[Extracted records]

# # # #

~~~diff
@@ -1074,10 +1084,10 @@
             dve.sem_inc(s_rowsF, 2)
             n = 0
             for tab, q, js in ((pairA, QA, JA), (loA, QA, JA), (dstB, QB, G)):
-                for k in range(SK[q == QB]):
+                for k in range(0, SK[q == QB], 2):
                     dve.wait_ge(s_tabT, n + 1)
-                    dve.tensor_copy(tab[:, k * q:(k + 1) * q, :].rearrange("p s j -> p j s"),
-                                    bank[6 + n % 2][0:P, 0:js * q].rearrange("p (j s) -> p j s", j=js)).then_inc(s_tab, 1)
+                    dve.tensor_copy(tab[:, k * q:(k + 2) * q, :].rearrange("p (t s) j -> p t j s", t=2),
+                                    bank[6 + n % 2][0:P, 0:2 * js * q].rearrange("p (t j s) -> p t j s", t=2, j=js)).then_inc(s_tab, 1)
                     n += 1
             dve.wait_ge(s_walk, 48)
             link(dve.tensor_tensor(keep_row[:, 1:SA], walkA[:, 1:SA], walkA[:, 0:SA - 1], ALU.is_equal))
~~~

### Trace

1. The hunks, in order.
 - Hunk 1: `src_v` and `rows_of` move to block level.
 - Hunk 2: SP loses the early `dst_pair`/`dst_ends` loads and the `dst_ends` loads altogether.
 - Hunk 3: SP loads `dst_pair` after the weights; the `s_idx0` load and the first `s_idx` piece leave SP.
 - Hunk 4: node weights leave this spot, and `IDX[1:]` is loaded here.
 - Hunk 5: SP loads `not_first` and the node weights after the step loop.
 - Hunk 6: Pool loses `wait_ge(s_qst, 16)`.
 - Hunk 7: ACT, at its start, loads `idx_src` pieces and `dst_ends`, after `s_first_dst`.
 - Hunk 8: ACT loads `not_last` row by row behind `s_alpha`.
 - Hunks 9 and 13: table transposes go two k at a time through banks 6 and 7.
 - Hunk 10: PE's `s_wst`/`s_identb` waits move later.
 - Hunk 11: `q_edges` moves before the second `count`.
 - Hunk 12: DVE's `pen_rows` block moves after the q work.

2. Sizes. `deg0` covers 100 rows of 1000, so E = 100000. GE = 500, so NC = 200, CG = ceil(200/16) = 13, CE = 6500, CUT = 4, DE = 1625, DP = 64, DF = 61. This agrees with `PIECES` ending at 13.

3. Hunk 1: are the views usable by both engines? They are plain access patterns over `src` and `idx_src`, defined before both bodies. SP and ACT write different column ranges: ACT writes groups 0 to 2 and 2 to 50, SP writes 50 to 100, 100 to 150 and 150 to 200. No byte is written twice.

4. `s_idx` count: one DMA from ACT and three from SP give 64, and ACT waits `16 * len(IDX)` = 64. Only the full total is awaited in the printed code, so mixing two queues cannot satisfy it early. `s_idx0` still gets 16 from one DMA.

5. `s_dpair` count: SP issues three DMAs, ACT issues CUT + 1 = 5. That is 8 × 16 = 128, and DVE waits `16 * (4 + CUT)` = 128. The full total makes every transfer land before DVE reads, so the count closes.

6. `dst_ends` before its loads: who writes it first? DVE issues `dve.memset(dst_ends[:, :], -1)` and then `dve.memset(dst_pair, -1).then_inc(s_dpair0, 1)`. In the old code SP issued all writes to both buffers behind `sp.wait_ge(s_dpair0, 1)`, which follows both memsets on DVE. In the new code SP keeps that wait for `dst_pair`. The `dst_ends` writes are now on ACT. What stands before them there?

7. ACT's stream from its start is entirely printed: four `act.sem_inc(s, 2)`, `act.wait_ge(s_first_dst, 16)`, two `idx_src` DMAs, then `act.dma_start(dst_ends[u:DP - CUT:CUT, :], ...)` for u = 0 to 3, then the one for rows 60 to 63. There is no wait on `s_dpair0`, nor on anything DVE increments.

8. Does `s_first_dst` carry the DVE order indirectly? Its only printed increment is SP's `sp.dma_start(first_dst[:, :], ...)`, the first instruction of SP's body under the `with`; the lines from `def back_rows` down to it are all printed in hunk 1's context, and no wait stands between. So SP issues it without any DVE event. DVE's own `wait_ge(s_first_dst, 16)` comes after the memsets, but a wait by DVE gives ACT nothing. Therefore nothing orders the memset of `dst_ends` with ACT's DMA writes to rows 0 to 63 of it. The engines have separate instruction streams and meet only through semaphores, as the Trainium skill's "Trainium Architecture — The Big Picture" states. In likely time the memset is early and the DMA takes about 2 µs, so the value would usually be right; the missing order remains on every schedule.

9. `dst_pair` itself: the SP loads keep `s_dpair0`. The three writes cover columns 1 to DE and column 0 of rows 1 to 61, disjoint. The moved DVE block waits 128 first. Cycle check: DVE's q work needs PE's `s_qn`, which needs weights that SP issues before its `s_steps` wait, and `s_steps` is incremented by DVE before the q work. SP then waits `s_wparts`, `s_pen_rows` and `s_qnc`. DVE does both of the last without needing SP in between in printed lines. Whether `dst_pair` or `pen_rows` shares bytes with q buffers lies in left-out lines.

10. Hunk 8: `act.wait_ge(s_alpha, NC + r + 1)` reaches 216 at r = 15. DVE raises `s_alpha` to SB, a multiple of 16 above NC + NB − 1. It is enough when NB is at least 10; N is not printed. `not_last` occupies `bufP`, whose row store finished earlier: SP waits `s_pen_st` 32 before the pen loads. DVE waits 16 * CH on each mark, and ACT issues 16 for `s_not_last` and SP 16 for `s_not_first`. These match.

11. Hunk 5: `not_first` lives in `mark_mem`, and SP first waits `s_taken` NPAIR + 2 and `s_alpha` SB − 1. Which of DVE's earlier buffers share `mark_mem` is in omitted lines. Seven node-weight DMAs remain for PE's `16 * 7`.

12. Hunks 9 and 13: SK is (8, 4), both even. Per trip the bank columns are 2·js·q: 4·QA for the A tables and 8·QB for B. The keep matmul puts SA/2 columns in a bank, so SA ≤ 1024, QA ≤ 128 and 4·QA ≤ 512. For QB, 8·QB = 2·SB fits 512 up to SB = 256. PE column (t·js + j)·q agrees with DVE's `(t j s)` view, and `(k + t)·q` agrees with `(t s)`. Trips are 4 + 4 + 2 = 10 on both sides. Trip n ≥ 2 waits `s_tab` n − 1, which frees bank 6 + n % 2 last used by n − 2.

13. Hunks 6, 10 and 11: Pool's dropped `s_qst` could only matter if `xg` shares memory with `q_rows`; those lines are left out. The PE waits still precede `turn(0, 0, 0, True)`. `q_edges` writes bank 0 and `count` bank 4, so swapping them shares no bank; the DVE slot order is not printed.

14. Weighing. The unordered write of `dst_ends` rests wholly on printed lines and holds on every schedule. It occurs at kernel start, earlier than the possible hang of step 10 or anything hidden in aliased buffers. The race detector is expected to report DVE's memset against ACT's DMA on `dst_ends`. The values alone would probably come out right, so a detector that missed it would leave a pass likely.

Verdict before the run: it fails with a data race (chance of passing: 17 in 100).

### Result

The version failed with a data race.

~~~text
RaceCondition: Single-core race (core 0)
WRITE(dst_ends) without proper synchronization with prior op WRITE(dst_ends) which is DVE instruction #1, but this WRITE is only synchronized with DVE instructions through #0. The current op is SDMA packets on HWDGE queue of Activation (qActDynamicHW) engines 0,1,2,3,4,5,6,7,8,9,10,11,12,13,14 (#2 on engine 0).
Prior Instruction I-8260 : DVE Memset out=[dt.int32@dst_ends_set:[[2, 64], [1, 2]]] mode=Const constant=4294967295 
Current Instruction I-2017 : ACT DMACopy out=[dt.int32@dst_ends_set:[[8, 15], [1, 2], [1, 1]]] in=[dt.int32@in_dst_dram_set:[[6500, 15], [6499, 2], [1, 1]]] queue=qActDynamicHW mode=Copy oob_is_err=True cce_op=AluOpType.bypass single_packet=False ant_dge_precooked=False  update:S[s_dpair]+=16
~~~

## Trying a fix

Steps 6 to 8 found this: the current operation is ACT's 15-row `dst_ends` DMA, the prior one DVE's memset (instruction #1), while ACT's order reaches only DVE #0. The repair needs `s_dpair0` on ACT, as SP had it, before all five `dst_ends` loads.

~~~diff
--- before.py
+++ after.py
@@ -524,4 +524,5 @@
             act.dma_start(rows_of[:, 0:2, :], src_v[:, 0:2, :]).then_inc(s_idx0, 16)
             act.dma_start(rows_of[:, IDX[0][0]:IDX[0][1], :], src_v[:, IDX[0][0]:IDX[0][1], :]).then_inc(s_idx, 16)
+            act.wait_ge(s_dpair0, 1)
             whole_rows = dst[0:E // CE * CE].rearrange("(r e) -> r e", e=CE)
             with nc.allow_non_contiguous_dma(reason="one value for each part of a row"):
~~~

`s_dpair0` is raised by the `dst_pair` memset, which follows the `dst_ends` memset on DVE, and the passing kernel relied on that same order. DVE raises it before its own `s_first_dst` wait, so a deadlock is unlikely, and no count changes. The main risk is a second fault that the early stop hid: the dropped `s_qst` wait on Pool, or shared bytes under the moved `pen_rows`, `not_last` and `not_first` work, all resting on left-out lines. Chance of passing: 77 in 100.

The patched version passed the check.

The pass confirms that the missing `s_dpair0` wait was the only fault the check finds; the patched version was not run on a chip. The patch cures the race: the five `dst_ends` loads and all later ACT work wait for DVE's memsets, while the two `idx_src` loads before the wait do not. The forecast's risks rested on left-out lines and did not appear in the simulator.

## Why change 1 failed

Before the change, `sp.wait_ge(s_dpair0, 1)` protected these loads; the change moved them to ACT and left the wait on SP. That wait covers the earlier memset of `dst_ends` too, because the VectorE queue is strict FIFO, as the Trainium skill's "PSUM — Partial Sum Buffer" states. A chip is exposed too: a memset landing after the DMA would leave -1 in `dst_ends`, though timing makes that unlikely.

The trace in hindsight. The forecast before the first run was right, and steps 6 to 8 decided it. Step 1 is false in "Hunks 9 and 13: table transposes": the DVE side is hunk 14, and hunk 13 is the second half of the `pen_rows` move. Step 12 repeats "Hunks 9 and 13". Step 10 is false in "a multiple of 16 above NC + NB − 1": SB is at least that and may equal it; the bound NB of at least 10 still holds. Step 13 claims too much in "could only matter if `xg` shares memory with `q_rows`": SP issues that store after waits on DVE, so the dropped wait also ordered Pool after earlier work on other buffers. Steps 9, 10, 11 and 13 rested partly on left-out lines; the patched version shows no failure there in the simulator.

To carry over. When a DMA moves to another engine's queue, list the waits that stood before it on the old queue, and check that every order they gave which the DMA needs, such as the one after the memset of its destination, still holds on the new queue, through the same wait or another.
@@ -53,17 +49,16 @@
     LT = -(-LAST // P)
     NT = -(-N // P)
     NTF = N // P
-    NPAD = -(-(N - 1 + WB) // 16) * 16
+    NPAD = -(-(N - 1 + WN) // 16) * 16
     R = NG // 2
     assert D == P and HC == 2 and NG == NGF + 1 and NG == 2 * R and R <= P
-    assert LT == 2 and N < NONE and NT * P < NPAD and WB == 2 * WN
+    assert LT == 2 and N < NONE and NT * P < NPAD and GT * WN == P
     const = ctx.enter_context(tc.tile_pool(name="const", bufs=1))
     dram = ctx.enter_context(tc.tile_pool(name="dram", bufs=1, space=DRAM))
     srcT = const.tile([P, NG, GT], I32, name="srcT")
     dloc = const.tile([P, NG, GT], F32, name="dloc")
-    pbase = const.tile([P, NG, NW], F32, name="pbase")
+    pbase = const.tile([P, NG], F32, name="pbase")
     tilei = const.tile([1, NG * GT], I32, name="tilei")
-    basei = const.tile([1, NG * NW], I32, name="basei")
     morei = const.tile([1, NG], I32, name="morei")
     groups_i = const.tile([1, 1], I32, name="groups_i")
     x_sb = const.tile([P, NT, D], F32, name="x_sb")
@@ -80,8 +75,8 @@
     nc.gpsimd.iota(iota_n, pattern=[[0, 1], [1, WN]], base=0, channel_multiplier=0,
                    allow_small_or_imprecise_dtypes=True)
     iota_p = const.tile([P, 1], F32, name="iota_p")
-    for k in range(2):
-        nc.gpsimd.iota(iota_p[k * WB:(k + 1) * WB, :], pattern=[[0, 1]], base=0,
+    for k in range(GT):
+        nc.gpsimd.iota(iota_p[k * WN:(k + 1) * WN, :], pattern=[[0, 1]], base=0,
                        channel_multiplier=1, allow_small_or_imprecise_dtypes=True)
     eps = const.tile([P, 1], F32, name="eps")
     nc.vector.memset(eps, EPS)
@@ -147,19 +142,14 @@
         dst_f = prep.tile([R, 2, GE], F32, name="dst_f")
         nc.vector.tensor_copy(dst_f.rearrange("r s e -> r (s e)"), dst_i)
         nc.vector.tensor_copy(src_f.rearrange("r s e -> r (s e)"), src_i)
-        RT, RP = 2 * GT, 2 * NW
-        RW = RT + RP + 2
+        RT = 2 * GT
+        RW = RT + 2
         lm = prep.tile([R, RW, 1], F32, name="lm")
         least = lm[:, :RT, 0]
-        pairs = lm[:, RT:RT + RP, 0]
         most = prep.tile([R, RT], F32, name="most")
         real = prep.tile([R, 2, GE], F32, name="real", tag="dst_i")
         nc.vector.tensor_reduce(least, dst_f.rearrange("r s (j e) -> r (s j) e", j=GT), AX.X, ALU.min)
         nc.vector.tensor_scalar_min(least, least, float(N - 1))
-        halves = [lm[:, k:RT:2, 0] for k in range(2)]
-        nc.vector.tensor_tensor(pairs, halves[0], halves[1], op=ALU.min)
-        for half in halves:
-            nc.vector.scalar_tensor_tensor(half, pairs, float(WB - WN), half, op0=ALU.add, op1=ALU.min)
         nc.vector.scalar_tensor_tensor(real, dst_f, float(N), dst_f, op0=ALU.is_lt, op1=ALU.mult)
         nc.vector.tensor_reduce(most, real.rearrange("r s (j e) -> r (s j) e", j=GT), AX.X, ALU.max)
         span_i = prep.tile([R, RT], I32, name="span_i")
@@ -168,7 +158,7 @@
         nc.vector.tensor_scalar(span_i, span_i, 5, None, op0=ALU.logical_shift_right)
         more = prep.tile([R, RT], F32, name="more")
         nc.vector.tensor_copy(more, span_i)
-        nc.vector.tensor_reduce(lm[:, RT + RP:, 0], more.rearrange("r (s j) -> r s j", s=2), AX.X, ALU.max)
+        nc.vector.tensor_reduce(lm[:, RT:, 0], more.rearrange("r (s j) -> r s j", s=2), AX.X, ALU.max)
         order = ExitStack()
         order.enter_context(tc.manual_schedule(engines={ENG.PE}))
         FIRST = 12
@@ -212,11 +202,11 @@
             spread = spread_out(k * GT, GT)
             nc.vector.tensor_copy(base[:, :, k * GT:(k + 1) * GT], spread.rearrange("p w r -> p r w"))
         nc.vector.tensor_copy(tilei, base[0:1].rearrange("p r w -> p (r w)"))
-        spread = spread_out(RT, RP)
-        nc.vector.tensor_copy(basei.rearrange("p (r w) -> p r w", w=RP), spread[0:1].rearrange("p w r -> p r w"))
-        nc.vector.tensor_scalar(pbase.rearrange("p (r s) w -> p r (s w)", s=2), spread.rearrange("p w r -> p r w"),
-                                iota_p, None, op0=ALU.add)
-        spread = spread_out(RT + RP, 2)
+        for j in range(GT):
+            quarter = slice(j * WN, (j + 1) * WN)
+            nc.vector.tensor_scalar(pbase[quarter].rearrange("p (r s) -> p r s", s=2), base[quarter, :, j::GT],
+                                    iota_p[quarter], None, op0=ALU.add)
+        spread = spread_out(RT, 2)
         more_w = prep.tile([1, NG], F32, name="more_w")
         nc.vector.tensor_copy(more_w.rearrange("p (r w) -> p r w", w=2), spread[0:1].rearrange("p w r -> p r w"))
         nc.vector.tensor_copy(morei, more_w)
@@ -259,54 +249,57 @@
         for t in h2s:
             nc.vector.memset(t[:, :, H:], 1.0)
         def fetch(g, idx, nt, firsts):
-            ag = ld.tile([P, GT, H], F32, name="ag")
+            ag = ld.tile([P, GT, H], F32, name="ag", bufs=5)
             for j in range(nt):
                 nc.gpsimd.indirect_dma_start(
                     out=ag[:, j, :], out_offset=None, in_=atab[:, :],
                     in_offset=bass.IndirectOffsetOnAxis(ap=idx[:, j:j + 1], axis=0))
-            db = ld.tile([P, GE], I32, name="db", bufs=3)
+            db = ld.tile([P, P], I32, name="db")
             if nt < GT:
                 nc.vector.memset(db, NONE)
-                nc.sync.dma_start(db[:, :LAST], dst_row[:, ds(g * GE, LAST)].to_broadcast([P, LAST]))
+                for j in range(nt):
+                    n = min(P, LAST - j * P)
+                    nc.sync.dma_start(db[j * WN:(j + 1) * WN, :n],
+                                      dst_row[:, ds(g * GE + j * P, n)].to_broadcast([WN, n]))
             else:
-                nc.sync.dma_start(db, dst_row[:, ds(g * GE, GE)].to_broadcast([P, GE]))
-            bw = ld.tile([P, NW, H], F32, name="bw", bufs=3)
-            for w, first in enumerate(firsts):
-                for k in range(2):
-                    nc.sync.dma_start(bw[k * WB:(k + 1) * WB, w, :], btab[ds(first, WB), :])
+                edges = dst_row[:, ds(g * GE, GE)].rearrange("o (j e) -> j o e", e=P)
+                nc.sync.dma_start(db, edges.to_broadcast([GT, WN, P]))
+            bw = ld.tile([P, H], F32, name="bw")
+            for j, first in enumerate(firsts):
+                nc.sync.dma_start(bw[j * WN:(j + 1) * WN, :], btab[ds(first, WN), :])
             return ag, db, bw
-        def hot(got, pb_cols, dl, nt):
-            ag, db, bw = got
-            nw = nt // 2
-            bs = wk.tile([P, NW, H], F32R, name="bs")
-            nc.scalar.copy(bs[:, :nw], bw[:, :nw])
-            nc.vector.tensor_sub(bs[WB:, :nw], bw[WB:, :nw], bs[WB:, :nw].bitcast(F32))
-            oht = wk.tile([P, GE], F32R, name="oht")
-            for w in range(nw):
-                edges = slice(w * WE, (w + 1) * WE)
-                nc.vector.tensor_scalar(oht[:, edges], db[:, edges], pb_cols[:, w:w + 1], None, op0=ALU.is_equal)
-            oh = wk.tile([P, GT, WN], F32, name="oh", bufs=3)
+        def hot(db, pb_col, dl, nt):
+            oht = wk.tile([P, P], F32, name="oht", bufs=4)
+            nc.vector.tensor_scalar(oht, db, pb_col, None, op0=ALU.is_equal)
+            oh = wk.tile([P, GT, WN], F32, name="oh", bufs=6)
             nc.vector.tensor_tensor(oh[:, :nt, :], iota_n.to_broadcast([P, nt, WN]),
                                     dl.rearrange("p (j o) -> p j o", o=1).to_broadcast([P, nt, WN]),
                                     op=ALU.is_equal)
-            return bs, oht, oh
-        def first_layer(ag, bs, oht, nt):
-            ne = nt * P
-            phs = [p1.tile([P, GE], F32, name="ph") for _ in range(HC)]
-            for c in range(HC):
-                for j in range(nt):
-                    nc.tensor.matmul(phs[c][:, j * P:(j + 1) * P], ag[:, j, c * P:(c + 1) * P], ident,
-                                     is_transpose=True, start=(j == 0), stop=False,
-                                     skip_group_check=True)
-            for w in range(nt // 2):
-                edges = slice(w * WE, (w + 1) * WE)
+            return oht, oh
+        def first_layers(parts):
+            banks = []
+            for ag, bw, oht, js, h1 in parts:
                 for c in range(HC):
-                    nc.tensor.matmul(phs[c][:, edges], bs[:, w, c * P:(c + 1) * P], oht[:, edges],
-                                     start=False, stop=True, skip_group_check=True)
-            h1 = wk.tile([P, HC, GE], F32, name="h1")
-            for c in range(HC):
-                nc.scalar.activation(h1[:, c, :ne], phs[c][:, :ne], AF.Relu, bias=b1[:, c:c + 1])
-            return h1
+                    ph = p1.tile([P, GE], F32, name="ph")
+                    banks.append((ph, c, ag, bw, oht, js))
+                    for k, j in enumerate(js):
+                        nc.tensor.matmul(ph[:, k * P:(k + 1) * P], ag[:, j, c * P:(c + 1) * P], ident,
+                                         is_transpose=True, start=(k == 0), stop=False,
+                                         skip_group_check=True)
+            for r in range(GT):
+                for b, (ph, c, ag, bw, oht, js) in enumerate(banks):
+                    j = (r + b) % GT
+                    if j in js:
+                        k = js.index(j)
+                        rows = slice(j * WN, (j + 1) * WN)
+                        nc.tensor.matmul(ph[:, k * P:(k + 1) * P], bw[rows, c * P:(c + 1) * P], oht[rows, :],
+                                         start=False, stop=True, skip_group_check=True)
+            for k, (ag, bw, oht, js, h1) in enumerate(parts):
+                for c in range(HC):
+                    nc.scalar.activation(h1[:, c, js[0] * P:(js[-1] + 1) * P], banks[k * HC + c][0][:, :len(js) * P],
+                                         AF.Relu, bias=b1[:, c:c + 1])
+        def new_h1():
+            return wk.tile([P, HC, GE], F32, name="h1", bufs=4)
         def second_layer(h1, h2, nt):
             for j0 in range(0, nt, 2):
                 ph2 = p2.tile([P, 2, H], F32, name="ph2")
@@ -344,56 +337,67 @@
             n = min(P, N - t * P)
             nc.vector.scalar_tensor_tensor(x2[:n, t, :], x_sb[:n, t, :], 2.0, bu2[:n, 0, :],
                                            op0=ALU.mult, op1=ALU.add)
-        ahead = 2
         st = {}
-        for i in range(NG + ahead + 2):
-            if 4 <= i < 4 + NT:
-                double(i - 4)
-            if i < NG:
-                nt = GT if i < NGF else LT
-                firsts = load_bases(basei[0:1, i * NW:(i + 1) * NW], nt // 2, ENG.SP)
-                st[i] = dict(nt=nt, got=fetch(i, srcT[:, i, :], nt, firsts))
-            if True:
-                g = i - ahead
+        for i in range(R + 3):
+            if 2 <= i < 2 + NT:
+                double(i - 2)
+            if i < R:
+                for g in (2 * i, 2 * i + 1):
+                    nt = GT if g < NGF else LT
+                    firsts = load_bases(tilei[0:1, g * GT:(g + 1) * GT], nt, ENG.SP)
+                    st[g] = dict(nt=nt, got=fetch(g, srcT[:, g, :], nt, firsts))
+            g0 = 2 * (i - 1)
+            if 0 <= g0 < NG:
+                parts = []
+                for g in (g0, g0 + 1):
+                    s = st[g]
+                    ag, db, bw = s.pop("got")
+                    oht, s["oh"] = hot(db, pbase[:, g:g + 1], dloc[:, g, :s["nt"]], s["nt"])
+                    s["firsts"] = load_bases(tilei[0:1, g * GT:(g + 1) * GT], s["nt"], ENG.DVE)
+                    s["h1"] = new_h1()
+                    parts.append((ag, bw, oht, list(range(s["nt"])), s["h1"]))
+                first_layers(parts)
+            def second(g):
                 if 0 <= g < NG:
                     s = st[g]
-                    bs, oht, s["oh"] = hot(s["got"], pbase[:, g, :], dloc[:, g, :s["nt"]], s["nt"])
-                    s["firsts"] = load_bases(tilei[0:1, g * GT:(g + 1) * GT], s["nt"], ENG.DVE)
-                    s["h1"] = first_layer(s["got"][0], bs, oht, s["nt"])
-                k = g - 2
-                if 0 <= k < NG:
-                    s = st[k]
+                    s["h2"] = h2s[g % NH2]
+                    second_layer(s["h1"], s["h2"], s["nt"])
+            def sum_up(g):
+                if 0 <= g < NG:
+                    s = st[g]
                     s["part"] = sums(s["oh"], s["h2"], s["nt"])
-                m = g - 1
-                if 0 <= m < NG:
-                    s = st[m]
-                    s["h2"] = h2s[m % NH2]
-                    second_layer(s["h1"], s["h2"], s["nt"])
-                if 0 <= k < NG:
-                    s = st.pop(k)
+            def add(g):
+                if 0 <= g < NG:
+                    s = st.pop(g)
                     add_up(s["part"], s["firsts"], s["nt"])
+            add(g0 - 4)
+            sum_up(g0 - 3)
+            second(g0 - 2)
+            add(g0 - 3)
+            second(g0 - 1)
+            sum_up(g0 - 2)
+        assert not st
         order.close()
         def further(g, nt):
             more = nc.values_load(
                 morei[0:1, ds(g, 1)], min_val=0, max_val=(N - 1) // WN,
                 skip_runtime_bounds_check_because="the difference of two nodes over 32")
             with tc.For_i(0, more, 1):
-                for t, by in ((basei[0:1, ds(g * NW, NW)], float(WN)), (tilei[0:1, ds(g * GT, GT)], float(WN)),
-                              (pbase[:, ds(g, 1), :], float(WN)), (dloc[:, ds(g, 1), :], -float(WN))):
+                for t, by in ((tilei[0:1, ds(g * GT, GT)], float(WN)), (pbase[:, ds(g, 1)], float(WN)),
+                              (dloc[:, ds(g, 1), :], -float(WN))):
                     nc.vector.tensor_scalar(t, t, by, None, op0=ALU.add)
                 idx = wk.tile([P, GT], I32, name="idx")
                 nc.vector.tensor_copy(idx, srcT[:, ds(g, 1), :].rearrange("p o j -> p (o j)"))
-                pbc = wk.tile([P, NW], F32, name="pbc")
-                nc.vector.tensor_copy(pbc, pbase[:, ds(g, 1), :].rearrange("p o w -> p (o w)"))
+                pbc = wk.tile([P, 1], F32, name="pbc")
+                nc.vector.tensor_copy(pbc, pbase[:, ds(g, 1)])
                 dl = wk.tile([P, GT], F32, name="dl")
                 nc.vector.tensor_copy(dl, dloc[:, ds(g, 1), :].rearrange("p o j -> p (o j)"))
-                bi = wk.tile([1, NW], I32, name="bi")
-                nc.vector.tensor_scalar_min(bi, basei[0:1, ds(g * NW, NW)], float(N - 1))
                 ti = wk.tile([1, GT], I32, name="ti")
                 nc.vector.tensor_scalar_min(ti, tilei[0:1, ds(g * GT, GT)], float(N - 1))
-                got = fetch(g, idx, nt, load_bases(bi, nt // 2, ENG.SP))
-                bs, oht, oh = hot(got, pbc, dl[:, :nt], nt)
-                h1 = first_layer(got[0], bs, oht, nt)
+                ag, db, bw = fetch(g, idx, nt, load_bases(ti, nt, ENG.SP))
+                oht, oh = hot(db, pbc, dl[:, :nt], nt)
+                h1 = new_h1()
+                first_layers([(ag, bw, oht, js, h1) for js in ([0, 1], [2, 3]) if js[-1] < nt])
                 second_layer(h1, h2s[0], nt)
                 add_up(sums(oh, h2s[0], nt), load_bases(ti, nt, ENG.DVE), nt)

# # # #

• _Work required_
Which lines above run from the one containing "- Hunk 2: SP" to the one containing "- Hunk 8: ACT"? Give them again exactly, both ends included.

• _Output_
 - Hunk 2: SP loses the early `dst_pair`/`dst_ends` loads and the `dst_ends` loads altogether.
 - Hunk 3: SP loads `dst_pair` after the weights; the `s_idx0` load and the first `s_idx` piece leave SP.
 - Hunk 4: node weights leave this spot, and `IDX[1:]` is loaded here.
 - Hunk 5: SP loads `not_first` and the node weights after the step loop.
 - Hunk 6: Pool loses `wait_ge(s_qst, 16)`.
 - Hunk 7: ACT, at its start, loads `idx_src` pieces and `dst_ends`, after `s_first_dst`.
 - Hunk 8: ACT loads `not_last` row by row behind `s_alpha`.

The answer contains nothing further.